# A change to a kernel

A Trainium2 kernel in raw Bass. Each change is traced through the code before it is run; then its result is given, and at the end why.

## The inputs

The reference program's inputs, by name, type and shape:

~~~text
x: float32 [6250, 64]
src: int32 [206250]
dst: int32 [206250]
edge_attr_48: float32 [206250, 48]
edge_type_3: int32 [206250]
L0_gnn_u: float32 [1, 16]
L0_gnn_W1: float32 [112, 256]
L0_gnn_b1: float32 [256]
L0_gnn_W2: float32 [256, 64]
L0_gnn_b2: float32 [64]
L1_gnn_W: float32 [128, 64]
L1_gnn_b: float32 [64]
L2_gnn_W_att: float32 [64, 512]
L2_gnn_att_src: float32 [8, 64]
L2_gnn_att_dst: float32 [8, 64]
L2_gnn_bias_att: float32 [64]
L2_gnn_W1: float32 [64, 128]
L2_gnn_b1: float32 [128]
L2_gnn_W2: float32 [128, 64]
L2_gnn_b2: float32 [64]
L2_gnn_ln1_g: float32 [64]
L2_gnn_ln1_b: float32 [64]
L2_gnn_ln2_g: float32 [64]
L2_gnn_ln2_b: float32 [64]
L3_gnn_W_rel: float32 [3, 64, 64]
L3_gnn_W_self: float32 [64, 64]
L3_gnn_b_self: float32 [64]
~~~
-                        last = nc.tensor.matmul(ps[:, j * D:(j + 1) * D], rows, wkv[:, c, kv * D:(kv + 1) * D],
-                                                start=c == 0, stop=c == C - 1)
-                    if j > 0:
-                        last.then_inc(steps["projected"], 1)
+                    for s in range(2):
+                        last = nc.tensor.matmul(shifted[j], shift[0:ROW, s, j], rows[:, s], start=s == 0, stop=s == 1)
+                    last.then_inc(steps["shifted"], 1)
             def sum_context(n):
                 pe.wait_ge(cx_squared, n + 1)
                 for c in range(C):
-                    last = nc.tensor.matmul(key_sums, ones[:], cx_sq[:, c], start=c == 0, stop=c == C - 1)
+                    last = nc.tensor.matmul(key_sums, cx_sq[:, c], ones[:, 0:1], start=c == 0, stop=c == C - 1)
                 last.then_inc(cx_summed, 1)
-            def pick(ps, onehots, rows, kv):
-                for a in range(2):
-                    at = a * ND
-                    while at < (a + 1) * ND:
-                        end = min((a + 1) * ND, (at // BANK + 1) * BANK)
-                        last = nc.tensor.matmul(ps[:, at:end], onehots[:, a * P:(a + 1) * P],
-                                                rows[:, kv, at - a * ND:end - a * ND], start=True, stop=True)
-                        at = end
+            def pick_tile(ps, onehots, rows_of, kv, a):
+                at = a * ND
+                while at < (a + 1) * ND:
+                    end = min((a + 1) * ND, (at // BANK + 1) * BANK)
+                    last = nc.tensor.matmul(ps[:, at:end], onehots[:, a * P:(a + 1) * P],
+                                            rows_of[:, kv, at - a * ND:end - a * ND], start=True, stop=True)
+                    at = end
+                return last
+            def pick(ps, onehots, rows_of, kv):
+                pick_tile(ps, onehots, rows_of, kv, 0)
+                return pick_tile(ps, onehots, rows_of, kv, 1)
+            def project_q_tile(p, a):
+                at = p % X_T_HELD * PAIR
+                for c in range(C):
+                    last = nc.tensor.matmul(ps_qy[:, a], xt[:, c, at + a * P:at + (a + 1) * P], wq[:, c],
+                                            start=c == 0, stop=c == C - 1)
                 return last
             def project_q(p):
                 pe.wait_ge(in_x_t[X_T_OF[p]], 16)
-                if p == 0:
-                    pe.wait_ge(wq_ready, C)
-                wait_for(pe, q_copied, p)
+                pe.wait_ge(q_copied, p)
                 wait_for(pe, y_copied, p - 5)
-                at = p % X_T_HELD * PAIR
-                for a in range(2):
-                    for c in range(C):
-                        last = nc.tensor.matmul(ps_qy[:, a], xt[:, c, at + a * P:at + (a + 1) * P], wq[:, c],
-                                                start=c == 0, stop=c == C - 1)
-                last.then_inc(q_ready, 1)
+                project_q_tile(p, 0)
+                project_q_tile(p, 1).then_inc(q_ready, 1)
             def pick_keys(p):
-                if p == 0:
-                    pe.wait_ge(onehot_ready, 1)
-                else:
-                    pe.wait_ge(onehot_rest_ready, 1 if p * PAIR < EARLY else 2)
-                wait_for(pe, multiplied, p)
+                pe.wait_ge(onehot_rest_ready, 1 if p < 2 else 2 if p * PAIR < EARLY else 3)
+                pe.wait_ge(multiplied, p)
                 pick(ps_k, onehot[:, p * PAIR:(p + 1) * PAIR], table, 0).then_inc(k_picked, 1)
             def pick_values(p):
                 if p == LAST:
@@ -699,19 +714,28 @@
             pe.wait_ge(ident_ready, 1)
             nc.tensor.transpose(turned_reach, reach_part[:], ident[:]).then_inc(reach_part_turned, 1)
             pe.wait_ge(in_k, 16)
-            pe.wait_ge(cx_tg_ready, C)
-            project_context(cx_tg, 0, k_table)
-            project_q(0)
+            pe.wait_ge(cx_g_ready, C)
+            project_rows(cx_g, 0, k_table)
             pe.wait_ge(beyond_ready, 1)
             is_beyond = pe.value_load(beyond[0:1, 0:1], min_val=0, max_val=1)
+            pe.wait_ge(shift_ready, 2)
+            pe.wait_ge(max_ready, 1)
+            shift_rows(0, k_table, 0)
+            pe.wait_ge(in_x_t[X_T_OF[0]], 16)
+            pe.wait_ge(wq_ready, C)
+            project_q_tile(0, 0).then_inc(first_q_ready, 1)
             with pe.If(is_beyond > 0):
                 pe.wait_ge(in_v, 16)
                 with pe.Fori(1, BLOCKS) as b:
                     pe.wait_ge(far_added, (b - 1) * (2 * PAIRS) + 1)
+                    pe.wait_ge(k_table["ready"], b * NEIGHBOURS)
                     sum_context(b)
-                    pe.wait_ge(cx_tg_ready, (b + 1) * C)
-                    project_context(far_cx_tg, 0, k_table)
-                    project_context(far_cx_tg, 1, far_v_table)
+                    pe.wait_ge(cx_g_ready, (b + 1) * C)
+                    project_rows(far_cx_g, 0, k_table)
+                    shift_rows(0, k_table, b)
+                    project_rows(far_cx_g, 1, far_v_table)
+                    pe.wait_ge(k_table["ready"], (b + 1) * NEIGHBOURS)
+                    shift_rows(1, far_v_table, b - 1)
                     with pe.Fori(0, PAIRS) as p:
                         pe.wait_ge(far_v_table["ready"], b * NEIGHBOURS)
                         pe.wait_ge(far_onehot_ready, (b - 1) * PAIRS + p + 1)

+ + + + + + +

The problem. Where in the listing does the string "return" appear? Copy every line that has it.

Task response.
+                return last
+                return pick_tile(ps, onehots, rows_of, kv, 1)
                 return last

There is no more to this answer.